The Hope and Hype of Neuroscience in Understanding Behaviours


Outside the world of academia, there is a certain mystique around the concept of neuroscience. Classic research findings, such as how different brain regions activate when people knowingly taste Coke or Pepsi, compared to when they do a blind taste test, often lead to bold media claims of how we might be able to use neuroscience techniques to predict and even manipulate behaviour.   

Is this hype really justified? Can we really measure activity in people’s brains to find out things about how they think that we could never have done through more traditional methods like focus groups or full-blown market tests? 

Short answer? No, not really. 

The joining of neuroscience techniques with market research and strategy development clearly has promise. Although, those of you who might be keen on the idea need to be wary of what an old university lecturer of mine rather affectionately called “neurobollocks”. So much of what we see in the media about the magic of neuroimaging and the many ways in which it can unlock the “hidden parts of the mind” is, for the most part, a load of rubbish. Most of these claims come, not from trained neuroscientists, but from budding journalists and marketers hoping to be the first to discover the next big thing in consumer research. Their admittedly admirable eagerness more often than not leads them to overhype and oversimplify the findings of whatever research they come across. 

Here at Caja we like to follow a more cautious, scientifically informed, approach – taking most of what we find in the media with a healthy dose of salt. We know that when properly applied and understood, neuroscientific research can be hugely useful to our clients. As studies from behavioural science have taught us, humans have countless unconscious biases that influence their behaviour without them even realising. Having the ability to physically see these biases in action, gives us real potential to better predict the often unpredictable. 

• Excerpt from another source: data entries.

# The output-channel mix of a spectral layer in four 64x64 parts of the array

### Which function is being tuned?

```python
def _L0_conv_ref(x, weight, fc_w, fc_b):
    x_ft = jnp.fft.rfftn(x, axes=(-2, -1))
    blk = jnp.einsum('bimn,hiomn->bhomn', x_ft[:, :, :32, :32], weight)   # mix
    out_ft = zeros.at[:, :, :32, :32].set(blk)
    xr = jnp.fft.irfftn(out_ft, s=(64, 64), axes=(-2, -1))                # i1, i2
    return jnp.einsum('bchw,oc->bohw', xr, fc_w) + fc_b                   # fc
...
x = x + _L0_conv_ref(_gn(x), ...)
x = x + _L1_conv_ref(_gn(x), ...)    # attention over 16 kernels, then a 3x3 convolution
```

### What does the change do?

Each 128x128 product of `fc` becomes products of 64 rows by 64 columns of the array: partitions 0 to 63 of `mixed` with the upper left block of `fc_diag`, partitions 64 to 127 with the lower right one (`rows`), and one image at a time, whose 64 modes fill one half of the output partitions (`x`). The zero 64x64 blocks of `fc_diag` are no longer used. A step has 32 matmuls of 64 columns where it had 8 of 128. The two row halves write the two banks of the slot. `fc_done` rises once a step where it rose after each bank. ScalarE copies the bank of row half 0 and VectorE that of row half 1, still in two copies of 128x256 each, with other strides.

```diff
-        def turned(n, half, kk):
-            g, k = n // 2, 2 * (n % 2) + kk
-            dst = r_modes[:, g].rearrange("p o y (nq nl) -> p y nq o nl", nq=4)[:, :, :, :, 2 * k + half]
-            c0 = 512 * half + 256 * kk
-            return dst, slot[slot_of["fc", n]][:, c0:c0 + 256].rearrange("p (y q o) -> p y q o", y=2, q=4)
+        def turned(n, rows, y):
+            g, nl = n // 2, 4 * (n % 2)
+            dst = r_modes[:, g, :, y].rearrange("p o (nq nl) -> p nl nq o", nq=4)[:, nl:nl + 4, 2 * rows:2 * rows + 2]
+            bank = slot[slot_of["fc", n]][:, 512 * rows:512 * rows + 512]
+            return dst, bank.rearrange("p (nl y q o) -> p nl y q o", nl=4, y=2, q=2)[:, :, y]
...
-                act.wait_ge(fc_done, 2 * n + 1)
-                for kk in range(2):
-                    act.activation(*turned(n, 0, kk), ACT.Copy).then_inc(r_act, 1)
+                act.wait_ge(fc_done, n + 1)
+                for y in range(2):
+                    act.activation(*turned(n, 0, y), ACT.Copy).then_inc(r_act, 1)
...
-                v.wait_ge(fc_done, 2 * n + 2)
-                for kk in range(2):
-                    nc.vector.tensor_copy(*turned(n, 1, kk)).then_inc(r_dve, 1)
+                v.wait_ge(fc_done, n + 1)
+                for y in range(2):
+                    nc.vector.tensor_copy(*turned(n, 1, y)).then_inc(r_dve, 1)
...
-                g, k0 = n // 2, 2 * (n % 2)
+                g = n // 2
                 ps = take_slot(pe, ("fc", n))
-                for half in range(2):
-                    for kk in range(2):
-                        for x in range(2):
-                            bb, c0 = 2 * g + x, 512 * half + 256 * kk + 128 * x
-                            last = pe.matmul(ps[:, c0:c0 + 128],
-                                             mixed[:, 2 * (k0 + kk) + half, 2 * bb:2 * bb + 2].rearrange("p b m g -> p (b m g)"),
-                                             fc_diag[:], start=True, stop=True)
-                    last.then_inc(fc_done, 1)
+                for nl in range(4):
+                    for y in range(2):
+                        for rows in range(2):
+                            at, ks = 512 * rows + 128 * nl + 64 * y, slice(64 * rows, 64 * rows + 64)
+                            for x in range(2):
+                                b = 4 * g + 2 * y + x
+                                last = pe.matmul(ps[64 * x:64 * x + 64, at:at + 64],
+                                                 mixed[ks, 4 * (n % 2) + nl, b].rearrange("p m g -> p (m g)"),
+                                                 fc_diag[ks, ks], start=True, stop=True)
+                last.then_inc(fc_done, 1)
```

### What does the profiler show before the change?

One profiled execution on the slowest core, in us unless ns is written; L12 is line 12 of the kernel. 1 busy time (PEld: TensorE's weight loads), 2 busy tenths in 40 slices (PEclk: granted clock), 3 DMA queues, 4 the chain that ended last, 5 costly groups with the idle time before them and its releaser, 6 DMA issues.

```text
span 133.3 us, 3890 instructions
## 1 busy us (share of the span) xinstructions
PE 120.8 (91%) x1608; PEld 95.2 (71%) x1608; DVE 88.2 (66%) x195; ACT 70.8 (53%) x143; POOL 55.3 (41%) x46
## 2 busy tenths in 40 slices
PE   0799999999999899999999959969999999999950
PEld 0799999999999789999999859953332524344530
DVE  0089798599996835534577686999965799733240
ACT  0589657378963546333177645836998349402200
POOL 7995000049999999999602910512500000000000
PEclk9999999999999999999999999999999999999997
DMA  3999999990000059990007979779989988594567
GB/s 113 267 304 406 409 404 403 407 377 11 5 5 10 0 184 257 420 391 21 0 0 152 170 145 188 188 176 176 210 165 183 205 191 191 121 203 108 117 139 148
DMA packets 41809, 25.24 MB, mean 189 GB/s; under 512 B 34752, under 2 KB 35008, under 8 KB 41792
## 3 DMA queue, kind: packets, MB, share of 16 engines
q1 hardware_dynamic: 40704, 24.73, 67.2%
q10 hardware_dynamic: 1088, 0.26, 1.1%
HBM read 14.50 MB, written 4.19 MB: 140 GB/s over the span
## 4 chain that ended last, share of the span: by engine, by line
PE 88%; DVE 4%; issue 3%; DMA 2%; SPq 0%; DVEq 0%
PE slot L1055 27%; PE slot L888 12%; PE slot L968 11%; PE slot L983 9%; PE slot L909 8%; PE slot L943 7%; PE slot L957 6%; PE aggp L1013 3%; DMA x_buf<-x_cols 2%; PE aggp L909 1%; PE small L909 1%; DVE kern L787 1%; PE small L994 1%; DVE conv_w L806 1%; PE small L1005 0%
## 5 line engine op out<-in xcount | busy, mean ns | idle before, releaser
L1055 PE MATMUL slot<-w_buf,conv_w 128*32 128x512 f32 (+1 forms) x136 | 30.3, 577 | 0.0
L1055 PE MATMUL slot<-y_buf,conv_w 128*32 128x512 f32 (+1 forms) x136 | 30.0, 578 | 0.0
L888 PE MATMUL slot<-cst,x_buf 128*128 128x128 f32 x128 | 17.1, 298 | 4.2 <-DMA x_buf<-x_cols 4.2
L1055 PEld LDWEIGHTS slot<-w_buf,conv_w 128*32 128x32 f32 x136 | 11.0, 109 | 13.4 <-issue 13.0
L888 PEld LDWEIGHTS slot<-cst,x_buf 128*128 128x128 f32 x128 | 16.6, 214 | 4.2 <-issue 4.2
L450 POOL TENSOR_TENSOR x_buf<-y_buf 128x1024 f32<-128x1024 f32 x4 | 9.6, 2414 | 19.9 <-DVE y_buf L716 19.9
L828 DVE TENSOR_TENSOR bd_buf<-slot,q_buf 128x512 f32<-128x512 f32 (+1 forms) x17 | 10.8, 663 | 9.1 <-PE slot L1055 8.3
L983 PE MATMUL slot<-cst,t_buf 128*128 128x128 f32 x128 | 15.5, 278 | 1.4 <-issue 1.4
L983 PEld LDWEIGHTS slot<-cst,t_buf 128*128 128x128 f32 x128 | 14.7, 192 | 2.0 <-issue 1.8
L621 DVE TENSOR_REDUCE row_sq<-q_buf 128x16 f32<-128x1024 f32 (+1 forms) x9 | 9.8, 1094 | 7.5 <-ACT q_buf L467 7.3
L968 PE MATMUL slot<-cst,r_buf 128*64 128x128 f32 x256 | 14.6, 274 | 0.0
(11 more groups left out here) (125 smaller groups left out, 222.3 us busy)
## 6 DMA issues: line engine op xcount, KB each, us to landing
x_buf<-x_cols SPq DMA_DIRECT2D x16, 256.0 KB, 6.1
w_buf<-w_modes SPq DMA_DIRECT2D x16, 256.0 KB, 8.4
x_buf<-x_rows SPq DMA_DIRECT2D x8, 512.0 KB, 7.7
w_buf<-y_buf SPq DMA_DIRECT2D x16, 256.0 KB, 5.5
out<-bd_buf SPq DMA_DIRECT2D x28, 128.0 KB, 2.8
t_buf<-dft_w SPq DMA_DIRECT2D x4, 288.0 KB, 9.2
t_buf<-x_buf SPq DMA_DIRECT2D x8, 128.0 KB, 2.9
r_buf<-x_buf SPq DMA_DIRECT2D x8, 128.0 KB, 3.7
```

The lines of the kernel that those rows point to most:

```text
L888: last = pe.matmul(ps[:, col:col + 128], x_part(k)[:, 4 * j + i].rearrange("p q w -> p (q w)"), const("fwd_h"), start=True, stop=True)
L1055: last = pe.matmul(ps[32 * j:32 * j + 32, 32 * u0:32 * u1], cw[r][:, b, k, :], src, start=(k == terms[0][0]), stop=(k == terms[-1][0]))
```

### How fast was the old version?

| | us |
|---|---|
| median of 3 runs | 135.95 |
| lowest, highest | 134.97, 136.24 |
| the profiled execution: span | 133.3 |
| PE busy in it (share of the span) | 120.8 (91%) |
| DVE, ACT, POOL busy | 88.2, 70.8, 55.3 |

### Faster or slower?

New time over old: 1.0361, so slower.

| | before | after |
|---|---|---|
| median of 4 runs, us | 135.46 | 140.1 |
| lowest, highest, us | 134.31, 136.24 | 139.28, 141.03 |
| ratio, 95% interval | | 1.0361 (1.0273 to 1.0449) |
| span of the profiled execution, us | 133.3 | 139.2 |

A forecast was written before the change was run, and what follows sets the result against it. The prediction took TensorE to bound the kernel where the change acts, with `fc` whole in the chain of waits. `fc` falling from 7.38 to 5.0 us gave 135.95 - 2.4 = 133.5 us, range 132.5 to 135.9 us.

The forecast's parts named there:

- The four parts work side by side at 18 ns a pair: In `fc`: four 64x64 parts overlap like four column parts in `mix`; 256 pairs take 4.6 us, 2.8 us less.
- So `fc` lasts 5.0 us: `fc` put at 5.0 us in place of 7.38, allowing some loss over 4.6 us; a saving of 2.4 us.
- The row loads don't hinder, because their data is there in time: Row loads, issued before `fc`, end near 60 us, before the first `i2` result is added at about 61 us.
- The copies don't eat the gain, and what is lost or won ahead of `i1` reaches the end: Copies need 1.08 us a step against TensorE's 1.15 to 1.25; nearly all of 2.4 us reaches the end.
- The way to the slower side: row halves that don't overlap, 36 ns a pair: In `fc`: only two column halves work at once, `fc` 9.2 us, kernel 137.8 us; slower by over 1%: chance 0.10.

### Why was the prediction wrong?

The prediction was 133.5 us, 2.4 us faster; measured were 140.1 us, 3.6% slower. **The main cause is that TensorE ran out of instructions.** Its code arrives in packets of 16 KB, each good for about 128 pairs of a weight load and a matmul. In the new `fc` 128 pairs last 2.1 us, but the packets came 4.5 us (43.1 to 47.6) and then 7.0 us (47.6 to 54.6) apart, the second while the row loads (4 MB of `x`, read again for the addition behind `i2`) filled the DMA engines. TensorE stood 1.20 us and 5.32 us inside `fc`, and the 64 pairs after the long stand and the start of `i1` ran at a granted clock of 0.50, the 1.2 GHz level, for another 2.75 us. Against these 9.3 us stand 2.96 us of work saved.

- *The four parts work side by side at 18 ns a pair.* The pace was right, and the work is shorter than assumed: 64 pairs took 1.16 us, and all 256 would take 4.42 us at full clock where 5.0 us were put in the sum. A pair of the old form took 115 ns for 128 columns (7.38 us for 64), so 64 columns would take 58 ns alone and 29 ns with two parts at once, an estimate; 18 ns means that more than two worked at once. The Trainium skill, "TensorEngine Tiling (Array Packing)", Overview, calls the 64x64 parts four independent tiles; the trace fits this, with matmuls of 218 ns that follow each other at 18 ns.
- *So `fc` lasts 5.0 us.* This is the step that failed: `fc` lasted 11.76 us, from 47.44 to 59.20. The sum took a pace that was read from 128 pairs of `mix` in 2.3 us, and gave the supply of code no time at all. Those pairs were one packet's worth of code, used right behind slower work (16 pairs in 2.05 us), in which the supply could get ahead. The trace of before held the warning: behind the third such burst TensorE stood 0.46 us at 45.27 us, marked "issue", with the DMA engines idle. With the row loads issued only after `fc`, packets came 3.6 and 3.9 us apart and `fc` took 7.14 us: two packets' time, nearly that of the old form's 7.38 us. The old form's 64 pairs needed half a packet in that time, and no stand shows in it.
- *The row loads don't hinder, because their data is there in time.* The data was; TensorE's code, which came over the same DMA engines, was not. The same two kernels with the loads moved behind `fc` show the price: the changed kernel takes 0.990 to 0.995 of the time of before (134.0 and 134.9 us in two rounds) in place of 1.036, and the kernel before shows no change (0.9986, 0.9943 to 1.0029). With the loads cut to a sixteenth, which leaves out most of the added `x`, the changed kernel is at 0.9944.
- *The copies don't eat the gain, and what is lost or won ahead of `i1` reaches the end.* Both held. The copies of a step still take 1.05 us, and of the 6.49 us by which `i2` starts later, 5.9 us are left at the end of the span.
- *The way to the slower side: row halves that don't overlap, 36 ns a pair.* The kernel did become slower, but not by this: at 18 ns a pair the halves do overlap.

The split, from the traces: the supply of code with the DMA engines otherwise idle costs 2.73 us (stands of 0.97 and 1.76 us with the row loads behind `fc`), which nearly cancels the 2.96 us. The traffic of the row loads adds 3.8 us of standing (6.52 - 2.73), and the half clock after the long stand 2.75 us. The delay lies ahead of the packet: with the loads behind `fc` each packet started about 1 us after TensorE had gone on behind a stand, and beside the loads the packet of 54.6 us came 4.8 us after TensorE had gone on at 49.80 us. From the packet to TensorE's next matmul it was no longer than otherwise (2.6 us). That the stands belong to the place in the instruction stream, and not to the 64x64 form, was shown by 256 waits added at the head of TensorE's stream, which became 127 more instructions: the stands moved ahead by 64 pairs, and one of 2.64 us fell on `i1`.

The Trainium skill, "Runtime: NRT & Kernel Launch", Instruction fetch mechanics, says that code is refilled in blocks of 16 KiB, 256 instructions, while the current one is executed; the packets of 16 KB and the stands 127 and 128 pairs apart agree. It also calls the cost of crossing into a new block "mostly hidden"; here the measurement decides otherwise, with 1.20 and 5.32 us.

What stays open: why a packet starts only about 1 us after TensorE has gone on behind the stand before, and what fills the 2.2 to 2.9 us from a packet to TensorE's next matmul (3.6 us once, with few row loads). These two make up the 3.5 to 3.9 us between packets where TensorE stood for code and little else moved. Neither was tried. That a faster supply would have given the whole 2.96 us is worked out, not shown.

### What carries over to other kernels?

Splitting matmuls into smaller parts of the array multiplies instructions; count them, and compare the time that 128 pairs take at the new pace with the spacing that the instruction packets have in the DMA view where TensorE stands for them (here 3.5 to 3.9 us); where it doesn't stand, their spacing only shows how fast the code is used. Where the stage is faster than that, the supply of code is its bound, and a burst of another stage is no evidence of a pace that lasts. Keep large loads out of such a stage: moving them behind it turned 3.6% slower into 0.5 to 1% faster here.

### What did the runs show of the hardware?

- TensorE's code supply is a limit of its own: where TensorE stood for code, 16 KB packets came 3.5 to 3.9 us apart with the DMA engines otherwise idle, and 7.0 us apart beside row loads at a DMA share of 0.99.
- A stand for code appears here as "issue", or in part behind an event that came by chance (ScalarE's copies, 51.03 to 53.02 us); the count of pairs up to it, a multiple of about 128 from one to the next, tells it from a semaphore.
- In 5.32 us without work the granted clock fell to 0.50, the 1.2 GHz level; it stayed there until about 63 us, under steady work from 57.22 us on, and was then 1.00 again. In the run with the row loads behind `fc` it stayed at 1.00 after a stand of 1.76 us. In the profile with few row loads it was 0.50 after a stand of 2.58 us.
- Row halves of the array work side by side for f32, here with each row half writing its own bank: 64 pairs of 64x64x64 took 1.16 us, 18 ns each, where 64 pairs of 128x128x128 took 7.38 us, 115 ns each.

But don’t just take my word for it. Insights from the Coke/Pepsi study I mentioned earlier have already helped us make real changes in health and social care. By understanding how people’s behaviours can be influenced by unconscious, pre-existing, beliefs about a product or service, we have been able to develop targeted interventions aimed at reducing the fear of cancer diagnosis in women who have not been attending the screenings offered to them by the NHS. First rolled-out in South Yorkshire, the initial success of this project already has us extending its reach across the North of England, with even bigger ambitions to have a similar impact in yet more business sectors.   

Neuroscience findings can be difficult to understand and surrounded in unnecessary hype. Leave it to the experts, though, and we can help you see the hope.